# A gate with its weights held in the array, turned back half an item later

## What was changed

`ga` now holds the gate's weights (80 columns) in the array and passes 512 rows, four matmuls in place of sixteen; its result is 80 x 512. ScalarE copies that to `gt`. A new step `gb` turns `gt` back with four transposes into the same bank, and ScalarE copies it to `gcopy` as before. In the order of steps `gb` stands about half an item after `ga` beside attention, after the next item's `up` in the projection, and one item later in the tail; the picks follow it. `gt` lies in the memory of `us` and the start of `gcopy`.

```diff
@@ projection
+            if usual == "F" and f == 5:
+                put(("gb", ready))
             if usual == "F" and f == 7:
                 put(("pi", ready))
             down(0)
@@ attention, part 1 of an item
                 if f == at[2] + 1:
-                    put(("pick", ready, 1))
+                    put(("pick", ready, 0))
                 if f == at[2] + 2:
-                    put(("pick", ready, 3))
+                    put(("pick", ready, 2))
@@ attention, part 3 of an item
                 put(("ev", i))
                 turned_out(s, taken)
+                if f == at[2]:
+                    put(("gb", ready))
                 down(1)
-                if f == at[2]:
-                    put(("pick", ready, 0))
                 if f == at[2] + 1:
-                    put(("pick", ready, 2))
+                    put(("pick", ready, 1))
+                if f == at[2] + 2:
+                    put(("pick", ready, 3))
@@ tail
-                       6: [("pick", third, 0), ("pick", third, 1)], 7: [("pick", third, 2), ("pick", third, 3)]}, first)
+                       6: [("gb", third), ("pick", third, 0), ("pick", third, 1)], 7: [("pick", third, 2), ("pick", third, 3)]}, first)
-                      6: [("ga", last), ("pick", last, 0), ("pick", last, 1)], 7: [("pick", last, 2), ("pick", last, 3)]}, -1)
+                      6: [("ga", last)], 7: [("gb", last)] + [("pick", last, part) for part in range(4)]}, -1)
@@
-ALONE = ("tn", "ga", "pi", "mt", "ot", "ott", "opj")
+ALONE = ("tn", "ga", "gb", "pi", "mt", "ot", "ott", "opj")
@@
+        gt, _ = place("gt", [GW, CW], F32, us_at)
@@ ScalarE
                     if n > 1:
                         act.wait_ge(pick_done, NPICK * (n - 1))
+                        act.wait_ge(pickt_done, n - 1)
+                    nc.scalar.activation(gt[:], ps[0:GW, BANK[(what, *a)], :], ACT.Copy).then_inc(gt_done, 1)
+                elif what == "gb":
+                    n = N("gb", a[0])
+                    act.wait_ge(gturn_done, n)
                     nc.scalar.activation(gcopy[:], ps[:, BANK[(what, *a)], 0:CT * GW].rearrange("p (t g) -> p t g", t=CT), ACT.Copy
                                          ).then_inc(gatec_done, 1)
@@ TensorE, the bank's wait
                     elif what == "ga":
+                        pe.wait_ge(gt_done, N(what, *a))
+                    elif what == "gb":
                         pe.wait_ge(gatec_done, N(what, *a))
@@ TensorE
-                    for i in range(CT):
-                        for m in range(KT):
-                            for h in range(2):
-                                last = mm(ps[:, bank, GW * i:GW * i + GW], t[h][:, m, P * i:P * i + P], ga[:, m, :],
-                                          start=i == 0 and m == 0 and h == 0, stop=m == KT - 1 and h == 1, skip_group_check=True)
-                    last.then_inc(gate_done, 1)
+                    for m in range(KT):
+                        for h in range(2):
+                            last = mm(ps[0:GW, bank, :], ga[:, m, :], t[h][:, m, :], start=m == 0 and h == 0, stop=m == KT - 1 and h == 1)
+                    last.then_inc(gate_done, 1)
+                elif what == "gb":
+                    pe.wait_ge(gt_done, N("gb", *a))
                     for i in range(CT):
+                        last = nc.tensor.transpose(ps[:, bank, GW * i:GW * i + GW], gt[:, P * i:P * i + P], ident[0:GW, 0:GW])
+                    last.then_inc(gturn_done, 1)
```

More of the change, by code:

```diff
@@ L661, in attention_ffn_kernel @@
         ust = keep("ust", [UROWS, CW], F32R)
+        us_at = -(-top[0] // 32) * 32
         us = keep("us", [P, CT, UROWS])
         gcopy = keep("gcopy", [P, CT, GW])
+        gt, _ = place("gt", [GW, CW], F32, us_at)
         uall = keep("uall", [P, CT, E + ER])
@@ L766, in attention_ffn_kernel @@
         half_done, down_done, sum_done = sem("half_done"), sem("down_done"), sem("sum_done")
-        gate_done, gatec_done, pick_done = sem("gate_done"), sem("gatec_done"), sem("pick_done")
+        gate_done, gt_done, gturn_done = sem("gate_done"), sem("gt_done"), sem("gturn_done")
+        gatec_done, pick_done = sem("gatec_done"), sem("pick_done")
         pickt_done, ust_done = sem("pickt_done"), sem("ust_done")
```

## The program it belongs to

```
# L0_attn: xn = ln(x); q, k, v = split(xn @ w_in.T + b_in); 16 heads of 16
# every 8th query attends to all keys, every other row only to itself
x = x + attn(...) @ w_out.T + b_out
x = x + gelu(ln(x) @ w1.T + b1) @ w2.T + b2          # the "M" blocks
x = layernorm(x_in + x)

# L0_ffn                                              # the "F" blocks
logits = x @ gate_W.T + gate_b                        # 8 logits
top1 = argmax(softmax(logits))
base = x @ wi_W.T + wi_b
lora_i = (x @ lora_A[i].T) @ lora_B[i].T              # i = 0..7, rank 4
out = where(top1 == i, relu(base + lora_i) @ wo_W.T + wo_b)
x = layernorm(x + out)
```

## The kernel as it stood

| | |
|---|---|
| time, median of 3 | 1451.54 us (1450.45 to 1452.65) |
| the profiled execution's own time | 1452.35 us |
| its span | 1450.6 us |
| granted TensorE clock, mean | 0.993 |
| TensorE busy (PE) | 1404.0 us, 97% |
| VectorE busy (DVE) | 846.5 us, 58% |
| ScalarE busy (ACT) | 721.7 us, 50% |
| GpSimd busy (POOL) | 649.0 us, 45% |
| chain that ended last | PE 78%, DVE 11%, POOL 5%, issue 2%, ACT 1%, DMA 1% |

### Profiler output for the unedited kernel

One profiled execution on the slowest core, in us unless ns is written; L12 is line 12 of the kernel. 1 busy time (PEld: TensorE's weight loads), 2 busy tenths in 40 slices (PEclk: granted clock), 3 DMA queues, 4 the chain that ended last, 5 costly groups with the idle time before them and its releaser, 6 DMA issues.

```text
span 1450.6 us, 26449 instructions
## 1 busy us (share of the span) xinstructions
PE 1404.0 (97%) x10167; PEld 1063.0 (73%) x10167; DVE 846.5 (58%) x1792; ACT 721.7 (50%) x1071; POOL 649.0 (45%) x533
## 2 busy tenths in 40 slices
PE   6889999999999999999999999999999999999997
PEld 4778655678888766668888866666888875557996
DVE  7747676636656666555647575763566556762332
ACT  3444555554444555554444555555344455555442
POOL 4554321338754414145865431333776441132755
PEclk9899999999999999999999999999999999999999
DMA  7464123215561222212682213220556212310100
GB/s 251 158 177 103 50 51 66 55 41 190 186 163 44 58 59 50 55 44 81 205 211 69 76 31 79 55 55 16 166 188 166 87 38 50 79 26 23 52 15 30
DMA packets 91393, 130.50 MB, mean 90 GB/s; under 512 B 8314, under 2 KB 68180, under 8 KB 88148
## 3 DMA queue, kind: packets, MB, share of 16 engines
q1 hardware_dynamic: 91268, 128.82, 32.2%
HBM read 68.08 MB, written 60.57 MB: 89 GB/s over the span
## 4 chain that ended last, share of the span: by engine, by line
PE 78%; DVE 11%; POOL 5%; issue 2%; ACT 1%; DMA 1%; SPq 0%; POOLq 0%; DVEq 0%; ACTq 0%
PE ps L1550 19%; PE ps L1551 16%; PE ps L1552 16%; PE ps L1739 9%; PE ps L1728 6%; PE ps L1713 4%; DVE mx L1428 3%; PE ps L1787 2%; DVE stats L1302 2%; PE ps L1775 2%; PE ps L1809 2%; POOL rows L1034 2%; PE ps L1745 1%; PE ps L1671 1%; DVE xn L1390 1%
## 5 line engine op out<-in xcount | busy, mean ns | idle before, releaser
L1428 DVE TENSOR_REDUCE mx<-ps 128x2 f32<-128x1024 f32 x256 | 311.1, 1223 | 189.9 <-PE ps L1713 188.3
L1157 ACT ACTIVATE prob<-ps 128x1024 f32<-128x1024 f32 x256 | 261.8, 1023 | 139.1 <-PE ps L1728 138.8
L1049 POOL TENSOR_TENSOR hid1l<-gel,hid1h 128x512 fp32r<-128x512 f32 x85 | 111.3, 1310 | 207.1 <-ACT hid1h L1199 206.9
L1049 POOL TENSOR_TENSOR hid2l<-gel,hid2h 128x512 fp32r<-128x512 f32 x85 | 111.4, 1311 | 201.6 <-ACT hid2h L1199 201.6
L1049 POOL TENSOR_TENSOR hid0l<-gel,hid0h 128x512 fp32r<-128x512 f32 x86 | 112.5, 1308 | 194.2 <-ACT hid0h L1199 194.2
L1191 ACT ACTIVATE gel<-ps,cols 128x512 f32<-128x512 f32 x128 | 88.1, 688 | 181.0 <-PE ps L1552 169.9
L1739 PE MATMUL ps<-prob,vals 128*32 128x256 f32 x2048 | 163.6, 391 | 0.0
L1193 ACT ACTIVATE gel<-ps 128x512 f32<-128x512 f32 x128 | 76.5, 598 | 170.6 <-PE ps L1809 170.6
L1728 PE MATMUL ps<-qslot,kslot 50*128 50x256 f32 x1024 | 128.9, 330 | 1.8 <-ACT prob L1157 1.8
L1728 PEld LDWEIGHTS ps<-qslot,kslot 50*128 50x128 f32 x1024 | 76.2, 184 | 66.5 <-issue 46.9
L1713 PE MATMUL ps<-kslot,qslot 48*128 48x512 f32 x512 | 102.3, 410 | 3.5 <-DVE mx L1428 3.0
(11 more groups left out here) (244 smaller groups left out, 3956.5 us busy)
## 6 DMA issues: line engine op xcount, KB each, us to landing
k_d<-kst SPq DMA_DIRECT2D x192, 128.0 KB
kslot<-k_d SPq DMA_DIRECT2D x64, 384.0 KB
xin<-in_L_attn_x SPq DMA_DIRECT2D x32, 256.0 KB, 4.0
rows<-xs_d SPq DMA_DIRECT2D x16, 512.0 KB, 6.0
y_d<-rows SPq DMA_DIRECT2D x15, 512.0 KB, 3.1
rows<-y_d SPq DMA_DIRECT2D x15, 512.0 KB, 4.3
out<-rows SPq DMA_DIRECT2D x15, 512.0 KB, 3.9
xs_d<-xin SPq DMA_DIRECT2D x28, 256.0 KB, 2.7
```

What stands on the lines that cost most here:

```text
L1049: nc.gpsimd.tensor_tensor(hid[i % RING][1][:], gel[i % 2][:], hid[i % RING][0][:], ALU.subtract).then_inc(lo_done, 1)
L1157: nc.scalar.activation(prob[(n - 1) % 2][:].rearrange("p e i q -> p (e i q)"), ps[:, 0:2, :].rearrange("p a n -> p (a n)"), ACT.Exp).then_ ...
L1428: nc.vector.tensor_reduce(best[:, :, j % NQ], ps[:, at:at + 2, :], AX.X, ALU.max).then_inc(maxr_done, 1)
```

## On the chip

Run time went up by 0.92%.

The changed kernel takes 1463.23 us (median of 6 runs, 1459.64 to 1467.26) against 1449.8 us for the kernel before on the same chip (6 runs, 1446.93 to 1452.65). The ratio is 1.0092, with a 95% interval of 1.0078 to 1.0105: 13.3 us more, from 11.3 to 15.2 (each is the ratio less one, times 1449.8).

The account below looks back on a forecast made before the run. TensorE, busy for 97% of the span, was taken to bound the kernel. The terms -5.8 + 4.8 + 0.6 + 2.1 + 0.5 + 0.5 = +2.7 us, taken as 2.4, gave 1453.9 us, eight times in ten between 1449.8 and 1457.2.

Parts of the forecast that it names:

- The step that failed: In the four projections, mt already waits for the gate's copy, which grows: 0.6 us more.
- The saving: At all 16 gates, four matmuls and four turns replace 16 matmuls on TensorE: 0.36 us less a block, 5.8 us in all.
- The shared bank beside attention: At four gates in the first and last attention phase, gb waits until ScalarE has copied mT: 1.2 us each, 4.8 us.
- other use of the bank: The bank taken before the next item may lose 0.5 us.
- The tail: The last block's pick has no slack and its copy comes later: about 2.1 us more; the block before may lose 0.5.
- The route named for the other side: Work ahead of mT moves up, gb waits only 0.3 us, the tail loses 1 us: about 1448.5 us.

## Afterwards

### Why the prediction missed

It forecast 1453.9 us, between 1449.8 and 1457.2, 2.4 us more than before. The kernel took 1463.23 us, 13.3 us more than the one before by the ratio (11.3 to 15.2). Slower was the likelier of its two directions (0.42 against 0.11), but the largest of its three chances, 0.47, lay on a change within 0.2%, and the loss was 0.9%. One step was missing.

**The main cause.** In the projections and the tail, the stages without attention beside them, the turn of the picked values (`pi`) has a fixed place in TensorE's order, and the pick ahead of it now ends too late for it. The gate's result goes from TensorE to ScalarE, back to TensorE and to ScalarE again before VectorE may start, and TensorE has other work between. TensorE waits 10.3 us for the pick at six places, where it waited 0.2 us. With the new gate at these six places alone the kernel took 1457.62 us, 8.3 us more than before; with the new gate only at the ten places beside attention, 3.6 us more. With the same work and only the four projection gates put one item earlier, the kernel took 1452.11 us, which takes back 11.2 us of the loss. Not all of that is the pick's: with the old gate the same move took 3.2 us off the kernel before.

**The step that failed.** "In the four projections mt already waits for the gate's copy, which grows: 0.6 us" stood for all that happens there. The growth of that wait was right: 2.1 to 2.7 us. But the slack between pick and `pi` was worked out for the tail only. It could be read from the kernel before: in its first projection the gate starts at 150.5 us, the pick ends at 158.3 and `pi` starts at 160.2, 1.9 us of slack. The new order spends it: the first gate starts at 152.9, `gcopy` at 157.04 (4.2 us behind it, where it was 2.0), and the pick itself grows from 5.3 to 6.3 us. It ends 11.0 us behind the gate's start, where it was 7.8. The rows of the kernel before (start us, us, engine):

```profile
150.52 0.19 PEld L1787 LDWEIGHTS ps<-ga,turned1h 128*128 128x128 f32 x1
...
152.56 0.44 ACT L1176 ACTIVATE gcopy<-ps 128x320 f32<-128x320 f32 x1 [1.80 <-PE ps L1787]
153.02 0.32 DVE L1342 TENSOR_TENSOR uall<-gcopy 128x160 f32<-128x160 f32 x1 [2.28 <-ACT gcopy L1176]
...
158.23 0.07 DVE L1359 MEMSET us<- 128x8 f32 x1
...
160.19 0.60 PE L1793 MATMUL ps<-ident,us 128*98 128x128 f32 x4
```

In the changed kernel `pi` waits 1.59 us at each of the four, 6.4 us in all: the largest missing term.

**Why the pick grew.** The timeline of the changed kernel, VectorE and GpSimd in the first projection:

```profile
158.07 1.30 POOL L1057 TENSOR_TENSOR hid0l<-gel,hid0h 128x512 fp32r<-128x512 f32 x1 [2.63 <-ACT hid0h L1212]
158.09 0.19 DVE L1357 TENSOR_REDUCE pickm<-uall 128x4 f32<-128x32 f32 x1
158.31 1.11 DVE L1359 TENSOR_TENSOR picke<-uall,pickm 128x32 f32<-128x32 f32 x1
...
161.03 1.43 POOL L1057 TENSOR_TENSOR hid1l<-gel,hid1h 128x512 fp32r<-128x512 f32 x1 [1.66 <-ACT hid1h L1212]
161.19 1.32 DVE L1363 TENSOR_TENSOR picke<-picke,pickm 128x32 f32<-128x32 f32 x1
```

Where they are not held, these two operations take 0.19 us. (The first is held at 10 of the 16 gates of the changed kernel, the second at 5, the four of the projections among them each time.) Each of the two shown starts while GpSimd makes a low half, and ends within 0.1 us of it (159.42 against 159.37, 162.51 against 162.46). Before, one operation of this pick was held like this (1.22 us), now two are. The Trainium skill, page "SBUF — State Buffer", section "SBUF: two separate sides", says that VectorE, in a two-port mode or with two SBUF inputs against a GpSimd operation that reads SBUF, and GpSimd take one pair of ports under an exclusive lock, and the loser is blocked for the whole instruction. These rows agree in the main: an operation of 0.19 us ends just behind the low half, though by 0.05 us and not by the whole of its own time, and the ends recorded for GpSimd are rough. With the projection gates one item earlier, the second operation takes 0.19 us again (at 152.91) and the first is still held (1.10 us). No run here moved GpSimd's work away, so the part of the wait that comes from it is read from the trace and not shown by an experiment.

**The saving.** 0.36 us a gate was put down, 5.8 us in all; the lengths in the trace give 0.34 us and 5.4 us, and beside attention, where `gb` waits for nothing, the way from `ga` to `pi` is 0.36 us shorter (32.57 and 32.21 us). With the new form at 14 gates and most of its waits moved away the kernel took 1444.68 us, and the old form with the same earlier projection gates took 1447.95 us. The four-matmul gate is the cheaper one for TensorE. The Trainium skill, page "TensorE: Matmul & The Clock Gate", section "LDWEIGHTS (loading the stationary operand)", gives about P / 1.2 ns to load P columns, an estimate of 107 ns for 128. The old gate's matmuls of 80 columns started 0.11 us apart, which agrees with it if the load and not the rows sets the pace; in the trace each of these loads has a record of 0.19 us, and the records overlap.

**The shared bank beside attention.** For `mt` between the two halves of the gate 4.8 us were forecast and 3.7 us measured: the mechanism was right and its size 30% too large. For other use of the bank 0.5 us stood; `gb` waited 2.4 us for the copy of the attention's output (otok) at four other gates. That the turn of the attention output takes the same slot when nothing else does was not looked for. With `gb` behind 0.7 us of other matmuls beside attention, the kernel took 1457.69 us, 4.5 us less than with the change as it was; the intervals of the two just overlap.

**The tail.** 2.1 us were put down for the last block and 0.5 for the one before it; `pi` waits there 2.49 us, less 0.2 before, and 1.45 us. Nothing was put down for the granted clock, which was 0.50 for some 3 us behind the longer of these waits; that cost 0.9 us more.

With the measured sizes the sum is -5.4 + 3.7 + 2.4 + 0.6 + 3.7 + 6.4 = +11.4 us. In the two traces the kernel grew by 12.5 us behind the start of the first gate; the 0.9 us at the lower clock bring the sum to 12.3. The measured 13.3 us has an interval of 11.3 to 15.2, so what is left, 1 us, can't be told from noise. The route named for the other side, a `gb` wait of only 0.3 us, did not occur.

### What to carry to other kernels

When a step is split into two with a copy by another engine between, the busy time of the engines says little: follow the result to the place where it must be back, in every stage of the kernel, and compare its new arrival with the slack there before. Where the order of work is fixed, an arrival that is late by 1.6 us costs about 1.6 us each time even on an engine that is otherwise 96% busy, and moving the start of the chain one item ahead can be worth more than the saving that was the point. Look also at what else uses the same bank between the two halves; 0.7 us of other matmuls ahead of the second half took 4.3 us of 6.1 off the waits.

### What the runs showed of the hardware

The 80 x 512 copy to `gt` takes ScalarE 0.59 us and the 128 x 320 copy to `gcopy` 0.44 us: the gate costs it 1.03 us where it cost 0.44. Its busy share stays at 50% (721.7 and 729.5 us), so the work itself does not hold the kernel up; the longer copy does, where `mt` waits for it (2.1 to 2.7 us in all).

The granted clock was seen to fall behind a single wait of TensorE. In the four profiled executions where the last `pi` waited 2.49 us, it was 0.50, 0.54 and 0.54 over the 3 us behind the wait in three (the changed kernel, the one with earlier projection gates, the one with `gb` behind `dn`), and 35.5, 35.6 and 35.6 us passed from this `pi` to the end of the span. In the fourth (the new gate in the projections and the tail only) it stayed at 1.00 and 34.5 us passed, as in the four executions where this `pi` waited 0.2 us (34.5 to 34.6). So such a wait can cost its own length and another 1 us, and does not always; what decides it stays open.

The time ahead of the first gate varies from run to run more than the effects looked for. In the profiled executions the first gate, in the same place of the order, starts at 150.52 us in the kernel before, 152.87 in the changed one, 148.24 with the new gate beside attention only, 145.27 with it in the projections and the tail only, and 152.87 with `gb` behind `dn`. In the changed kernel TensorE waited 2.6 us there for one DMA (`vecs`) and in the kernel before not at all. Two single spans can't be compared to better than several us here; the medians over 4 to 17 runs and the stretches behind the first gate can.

TASK PROMPT:
For the listing above, print only the lines starting at the line containing "- The shared" and ending at the line containing "### Why the prediction missed", exactly, both included.

YOUR RESPONSE:
- The shared bank beside attention: At four gates in the first and last attention phase, gb waits until ScalarE has copied mT: 1.2 us each, 4.8 us.
- other use of the bank: The bank taken before the next item may lose 0.5 us.
- The tail: The last block's pick has no slack and its copy comes later: about 2.1 us more; the block before may lose 0.5.
- The route named for the other side: Work ahead of mT moves up, gb waits only 0.3 us, the tail loses 1 us: about 1448.5 us.

## Afterwards

### Why the prediction missed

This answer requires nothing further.